The other set of major challenges facing displaced communities during this pandemic are man-made and political. As governments take stricter measures to secure their borders and protect their populations, some are moving to use these policies to block refugees and restrict their ability to seek asylum.
Displaced communities are usually the first to be blamed and stigmatized for spreading viruses. The Hungarian prime minister accused refugees of spreading the pandemic and, therefore, necessitating their deportation. Other populist politicians in Europe and the U.S. have scapegoated displaced communities for the pandemic outbreak, despite there being no evidence to support this. When refugees are stigmatized, it risks them hiding symptoms or failing to seek treatment, putting everyone’s health at risk.
With increased restrictions on movement, humanitarian organizations’ access to vulnerable populations becomes significantly harder. Prior to the COVID-19 outbreak, areas like Sinjar in Iraq and Taiz in Yemen were difficult for humanitarian organizations to reach. The plethora of armed actors, numerous checkpoints, and ongoing conflict have always been impediments in reaching vulnerable populations. Now, however, these areas risk becoming more isolated and secluded as their vulnerable inhabitants struggle to combat the spread of this virus.

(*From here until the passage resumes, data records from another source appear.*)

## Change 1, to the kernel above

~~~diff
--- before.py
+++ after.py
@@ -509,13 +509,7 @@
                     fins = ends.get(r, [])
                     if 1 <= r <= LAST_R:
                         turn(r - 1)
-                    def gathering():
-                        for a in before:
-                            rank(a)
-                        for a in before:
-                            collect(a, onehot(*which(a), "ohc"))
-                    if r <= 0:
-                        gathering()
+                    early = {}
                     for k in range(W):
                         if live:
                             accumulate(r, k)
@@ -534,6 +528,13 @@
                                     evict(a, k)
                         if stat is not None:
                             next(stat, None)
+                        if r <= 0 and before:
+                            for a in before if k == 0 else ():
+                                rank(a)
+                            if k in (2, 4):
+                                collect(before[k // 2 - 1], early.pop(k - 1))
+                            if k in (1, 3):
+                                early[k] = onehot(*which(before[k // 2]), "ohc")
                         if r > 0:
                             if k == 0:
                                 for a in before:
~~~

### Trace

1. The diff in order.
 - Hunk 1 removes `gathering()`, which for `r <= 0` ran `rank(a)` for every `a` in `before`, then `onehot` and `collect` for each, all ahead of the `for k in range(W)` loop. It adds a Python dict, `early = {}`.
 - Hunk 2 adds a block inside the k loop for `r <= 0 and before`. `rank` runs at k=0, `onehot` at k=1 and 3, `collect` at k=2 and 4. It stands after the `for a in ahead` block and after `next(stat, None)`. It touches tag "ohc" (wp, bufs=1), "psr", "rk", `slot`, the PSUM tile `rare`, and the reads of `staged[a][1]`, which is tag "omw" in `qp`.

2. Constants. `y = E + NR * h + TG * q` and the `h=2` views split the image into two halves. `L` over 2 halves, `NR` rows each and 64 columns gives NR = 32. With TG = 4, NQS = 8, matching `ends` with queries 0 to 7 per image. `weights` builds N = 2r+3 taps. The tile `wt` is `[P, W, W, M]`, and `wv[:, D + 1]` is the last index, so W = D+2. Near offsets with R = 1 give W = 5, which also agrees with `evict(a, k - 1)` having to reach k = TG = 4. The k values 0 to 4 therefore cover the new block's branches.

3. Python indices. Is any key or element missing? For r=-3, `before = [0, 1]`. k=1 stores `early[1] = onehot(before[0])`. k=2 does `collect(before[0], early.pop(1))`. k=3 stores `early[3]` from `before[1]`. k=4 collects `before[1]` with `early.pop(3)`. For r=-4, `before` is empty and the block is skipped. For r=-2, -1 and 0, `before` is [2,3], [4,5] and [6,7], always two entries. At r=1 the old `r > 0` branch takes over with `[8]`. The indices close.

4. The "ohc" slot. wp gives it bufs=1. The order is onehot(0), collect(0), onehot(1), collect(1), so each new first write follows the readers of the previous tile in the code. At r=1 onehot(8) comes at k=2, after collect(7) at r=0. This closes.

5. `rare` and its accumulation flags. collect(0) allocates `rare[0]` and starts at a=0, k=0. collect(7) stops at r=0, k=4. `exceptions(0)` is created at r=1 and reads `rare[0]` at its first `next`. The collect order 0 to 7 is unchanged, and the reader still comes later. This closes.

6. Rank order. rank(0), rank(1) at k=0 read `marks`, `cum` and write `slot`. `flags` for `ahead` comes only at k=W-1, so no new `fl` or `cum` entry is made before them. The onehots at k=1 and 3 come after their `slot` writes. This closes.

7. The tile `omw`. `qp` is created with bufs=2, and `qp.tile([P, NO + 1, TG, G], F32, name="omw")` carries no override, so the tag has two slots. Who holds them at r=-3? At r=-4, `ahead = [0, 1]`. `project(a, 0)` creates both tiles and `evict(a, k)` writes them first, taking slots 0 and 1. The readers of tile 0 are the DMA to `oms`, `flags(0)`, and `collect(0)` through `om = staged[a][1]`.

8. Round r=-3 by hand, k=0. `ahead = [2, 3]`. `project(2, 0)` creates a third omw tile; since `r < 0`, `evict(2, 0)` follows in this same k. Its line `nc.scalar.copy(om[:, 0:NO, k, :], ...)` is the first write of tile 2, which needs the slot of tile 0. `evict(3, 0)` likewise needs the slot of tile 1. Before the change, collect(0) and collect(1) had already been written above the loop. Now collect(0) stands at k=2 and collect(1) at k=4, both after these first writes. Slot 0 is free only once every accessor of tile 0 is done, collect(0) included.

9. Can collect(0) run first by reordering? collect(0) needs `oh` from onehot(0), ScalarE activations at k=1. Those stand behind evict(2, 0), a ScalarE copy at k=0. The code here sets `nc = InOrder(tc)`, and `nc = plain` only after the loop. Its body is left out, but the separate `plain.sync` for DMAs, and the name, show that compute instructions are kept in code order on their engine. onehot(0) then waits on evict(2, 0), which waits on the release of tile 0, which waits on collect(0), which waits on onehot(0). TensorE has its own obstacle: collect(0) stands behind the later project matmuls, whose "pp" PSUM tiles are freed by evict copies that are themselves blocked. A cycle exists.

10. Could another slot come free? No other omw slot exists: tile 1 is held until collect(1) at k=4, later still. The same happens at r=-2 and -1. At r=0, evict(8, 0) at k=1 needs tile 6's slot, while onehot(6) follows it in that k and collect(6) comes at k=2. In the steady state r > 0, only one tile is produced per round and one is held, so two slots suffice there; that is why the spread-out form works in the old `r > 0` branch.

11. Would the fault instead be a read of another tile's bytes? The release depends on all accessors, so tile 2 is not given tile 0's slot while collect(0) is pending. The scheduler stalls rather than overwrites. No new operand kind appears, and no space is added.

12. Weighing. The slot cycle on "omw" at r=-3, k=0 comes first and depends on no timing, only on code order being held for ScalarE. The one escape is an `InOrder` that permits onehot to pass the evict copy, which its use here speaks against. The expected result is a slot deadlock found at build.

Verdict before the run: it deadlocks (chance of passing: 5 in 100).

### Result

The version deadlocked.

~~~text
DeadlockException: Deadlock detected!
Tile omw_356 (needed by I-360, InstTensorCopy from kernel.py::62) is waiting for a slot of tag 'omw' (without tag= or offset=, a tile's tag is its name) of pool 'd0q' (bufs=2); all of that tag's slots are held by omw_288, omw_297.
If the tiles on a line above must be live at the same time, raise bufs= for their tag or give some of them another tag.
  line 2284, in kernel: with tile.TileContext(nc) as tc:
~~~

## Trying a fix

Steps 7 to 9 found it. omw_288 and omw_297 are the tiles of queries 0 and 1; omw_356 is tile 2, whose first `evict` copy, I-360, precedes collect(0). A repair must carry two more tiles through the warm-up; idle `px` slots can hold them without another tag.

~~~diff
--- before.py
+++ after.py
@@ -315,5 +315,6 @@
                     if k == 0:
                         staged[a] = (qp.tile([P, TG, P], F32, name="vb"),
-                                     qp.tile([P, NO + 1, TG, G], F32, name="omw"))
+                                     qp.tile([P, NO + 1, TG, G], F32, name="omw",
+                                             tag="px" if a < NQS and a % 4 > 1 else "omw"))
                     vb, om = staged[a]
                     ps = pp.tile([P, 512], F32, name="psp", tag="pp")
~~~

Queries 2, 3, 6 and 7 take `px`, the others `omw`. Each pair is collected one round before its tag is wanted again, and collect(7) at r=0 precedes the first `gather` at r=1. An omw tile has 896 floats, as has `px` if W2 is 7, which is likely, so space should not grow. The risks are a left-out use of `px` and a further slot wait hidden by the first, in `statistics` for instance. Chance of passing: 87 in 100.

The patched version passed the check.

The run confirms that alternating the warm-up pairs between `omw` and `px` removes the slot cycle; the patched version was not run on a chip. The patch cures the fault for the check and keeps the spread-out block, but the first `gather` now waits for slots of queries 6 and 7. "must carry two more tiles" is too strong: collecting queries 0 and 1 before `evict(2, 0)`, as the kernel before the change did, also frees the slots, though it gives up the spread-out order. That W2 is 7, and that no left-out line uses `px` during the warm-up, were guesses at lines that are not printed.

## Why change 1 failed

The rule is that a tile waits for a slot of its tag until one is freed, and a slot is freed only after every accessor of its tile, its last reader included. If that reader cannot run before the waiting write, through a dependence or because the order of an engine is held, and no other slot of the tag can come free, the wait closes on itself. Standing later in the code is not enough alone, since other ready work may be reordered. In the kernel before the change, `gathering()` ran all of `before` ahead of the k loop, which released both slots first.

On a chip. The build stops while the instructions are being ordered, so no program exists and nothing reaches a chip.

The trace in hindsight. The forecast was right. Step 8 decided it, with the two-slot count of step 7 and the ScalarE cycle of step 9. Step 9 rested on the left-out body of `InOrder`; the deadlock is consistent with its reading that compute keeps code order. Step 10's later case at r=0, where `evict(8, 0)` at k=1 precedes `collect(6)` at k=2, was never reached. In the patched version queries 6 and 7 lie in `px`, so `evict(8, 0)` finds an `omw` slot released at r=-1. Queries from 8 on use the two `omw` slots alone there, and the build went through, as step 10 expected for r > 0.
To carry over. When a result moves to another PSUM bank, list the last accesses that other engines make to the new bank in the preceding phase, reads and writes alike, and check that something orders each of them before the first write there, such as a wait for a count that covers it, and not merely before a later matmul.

According to the Norwegian Refugee Council’s experience, displaced “populations are often left out of disaster and epidemic preparedness planning, even at the best of times.” Therefore, local authorities, international organizations and donors must work jointly to ensure full inclusion of displaced communities in national response plans. The international community also needs to ensure that displaced communities are prioritized in vaccine programs and other response efforts to tackle this outbreak.
All displaced communities should have equal access to healthcare services, particularly in areas where living conditions for refugees and internally displaced communities are currently dismal. Local governments must allow humanitarian access to all populations and not politicize aid to areas exclusively under their control. All preventative measures undertaken by governments must be applied to all populations in its territory in a non-discriminatory manner. Additionally, it is imperative that this outbreak does not lead to further stigmatization of already vulnerable and marginalized groups.

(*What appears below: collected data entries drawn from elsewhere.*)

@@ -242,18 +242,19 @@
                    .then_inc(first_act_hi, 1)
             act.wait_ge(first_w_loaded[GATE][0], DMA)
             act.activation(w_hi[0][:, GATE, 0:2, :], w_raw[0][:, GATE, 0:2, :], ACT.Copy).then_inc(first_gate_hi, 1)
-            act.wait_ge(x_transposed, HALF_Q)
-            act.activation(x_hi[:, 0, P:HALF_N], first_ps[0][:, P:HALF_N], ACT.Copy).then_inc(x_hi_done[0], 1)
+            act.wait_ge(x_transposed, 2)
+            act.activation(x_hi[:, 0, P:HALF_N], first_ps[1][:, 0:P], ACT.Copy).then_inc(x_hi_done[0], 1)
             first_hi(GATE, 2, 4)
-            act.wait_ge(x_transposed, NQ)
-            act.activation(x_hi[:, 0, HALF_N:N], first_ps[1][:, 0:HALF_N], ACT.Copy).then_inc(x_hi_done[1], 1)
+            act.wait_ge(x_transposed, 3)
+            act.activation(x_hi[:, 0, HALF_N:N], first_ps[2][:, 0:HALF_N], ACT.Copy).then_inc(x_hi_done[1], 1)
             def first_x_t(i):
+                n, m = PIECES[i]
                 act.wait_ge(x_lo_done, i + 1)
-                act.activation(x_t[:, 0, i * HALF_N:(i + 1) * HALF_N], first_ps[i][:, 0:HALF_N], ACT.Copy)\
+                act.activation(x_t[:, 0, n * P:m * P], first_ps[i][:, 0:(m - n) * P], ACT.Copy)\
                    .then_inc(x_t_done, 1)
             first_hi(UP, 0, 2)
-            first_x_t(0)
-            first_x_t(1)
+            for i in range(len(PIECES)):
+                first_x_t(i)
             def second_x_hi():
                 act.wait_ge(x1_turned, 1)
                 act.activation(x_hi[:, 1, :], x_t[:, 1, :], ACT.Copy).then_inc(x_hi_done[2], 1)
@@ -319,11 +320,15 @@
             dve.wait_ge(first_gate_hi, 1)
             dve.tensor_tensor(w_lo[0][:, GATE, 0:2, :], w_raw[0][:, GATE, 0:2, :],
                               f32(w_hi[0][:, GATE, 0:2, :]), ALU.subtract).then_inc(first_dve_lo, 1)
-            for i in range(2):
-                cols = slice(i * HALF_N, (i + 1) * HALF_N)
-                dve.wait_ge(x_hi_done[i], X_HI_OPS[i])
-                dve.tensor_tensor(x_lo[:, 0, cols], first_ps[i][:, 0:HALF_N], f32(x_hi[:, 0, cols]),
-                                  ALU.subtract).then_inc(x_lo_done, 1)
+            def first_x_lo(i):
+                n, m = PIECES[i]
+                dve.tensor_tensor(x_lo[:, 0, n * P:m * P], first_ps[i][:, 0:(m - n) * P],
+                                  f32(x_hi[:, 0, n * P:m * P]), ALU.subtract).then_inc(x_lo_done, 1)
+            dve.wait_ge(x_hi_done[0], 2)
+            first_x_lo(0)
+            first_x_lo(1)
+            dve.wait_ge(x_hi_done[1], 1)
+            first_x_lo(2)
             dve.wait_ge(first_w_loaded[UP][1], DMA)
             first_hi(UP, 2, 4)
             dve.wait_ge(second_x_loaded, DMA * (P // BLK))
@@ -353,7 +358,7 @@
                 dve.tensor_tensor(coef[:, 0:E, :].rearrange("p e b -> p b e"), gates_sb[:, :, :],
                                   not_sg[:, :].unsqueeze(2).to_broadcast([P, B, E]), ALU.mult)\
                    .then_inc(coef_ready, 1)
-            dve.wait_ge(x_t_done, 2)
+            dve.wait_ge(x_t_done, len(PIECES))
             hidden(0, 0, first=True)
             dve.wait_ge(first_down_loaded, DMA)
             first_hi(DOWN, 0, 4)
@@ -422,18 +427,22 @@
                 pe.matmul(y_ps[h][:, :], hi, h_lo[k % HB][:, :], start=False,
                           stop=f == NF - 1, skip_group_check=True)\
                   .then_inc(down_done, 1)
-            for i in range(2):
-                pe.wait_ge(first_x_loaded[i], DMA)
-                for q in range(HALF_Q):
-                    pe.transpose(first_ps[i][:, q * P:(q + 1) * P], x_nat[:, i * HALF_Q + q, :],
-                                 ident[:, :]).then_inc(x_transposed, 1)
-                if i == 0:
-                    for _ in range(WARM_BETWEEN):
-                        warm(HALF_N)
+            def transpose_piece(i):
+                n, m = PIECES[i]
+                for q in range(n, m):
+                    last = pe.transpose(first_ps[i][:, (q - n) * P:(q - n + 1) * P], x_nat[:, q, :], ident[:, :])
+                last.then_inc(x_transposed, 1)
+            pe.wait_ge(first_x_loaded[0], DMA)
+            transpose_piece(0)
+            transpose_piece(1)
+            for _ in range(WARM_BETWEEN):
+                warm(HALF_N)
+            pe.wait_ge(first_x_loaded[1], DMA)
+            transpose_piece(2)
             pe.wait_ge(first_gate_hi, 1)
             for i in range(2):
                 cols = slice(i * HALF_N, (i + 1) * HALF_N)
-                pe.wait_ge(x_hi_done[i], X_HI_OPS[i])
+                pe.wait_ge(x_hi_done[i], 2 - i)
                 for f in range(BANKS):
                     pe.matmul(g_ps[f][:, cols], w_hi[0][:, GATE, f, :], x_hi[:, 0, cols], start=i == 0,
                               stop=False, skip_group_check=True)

Humanitarian donors have role to play as well. Humanitarian organizations need the funding flexibility to be able to scale up water, sanitation, and hygiene programs, improve the health response, and take other necessary actions to help avoid a catastrophe.

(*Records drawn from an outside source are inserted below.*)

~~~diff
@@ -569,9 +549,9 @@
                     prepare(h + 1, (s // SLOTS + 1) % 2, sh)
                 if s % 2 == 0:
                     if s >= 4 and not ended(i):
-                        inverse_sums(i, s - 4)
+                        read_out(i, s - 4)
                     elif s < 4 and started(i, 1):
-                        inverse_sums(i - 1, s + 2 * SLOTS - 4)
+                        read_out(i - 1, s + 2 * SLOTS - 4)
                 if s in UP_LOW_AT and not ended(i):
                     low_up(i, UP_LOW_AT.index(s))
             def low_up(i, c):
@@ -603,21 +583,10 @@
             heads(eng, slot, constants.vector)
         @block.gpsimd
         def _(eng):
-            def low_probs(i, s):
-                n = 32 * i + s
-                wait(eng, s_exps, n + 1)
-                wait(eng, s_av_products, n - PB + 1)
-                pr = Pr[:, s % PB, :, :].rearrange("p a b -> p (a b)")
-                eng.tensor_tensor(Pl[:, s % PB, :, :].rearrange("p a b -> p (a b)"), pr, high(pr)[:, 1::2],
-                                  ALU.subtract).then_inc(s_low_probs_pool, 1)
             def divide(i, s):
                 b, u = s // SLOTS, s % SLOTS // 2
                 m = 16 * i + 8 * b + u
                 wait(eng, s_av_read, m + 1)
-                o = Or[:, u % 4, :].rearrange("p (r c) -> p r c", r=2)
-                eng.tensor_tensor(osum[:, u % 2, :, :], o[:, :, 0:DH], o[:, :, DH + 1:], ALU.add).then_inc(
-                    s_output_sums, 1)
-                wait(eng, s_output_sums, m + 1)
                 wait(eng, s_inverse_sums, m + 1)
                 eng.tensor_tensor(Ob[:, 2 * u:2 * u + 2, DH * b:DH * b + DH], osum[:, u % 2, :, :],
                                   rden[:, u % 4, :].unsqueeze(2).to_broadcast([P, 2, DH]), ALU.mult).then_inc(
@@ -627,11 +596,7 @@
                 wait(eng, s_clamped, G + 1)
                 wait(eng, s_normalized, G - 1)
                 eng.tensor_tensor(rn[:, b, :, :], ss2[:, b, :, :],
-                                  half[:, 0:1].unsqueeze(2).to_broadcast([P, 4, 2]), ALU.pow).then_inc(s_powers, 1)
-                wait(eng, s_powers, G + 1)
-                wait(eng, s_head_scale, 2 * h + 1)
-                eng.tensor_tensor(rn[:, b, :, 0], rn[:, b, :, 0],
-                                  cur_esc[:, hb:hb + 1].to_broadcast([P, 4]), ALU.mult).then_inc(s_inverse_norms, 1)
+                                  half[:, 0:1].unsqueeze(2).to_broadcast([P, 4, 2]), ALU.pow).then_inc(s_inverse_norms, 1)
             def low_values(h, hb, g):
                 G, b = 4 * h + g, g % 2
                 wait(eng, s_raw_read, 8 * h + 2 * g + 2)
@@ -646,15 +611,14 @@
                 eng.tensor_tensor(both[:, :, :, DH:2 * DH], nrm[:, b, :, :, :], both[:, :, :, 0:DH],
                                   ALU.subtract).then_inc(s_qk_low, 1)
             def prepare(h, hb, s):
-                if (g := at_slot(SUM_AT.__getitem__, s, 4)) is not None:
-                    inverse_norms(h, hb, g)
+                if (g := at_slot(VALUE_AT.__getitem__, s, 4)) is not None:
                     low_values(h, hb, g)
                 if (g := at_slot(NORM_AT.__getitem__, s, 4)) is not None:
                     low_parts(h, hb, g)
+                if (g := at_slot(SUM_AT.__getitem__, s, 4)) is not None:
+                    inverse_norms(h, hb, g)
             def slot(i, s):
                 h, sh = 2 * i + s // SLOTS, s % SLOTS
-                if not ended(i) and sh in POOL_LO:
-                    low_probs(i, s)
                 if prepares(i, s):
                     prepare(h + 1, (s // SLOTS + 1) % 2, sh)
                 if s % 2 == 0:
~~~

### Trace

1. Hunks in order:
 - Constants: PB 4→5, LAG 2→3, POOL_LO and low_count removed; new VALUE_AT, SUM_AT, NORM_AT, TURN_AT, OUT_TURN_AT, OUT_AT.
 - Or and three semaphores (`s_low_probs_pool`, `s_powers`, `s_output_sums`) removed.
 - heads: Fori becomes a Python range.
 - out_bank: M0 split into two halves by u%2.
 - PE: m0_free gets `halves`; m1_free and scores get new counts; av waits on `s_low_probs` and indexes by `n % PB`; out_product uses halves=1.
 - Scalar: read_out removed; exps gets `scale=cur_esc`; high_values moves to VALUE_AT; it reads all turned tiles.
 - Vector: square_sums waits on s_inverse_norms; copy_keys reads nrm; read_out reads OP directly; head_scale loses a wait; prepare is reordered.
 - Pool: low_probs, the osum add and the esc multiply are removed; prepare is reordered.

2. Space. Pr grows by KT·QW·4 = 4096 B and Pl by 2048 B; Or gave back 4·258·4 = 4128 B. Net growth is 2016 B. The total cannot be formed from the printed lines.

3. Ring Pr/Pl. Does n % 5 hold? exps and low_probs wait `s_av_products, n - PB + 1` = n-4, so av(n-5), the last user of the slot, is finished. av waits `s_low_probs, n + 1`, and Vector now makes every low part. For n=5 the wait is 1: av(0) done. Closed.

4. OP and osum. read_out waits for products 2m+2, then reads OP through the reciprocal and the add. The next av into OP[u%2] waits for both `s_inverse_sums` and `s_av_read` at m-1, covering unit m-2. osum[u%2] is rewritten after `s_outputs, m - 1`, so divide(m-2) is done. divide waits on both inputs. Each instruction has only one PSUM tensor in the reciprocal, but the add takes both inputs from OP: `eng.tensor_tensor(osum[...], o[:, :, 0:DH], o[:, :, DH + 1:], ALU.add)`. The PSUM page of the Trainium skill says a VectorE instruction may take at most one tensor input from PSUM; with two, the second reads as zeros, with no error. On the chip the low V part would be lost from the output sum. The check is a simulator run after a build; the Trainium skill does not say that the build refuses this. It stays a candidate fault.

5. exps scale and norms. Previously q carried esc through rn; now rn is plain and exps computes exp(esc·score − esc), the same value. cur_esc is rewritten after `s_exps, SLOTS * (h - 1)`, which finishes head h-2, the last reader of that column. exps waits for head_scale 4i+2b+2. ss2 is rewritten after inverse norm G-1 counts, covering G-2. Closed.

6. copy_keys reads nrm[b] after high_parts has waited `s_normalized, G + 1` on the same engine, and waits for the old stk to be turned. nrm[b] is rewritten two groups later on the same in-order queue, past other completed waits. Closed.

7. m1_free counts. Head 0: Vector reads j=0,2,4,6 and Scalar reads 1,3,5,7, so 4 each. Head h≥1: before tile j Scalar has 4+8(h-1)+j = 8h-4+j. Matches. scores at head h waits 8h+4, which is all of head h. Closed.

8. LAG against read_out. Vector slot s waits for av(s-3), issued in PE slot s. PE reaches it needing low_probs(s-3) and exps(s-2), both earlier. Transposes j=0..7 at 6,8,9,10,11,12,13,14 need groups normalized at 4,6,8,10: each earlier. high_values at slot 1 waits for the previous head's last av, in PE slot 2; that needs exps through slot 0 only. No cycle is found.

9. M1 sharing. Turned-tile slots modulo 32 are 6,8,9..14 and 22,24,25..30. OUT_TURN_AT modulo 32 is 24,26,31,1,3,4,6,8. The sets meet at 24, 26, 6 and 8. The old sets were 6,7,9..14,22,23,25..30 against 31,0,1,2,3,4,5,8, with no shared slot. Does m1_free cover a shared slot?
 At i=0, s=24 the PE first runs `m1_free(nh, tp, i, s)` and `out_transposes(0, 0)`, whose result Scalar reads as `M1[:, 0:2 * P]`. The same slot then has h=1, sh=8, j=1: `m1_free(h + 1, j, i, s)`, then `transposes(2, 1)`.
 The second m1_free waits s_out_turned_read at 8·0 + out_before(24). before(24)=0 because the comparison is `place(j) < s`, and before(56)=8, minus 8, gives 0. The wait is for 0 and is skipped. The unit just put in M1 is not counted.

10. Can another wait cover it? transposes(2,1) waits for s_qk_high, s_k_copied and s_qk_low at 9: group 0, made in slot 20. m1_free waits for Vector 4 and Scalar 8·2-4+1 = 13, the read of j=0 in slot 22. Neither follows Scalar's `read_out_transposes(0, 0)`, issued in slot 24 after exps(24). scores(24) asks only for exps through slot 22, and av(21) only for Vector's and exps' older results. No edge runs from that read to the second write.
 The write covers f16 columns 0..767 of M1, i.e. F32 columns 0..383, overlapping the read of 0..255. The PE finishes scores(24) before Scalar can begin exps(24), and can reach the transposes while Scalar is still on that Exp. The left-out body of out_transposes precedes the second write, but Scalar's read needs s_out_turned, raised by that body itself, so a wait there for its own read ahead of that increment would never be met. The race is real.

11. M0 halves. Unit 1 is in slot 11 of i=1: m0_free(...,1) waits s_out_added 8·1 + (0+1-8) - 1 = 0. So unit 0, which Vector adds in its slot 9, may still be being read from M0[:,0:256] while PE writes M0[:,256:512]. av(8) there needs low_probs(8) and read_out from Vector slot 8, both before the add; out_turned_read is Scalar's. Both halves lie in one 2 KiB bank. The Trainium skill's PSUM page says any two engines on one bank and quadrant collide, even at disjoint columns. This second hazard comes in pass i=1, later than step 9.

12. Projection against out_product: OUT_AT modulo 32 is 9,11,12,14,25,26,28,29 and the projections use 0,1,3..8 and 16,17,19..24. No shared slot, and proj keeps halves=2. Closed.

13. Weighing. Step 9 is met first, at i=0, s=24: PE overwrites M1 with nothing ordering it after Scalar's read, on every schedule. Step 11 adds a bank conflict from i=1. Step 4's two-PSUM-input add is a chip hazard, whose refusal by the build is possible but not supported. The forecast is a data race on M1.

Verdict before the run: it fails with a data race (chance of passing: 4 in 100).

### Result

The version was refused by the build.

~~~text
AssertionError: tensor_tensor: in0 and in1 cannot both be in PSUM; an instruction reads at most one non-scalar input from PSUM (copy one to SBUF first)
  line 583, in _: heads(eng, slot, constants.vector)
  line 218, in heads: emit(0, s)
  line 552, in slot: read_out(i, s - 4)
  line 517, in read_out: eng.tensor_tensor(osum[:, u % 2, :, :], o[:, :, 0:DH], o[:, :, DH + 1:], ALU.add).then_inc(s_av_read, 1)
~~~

Humanitarian organizations also play a critical role in combatting panic and misinformation. Part of the humanitarian communities’ work is ensuring displaced people have access to accurate information and raise awareness on how people can protect themselves. The alarmist language often used to describe this virus risks raising fears among the displaced population—a group that has already been exposed to trauma—and humanitarians play a role in balancing raising awareness with calmly setting realistic expectations.
Although governments around the world are working to combat the COVID-19 pandemic, it is important that refugee populations are included in these protection efforts. The world is dealing with an indiscriminate virus, meaning inclusive and non-discriminatory policies are the only way to eliminate this pandemic comprehensively.
Basma Alloush is a former Nonresident Fellow at TIMEP focusing on humanitarian trends and emerging issues in MENA.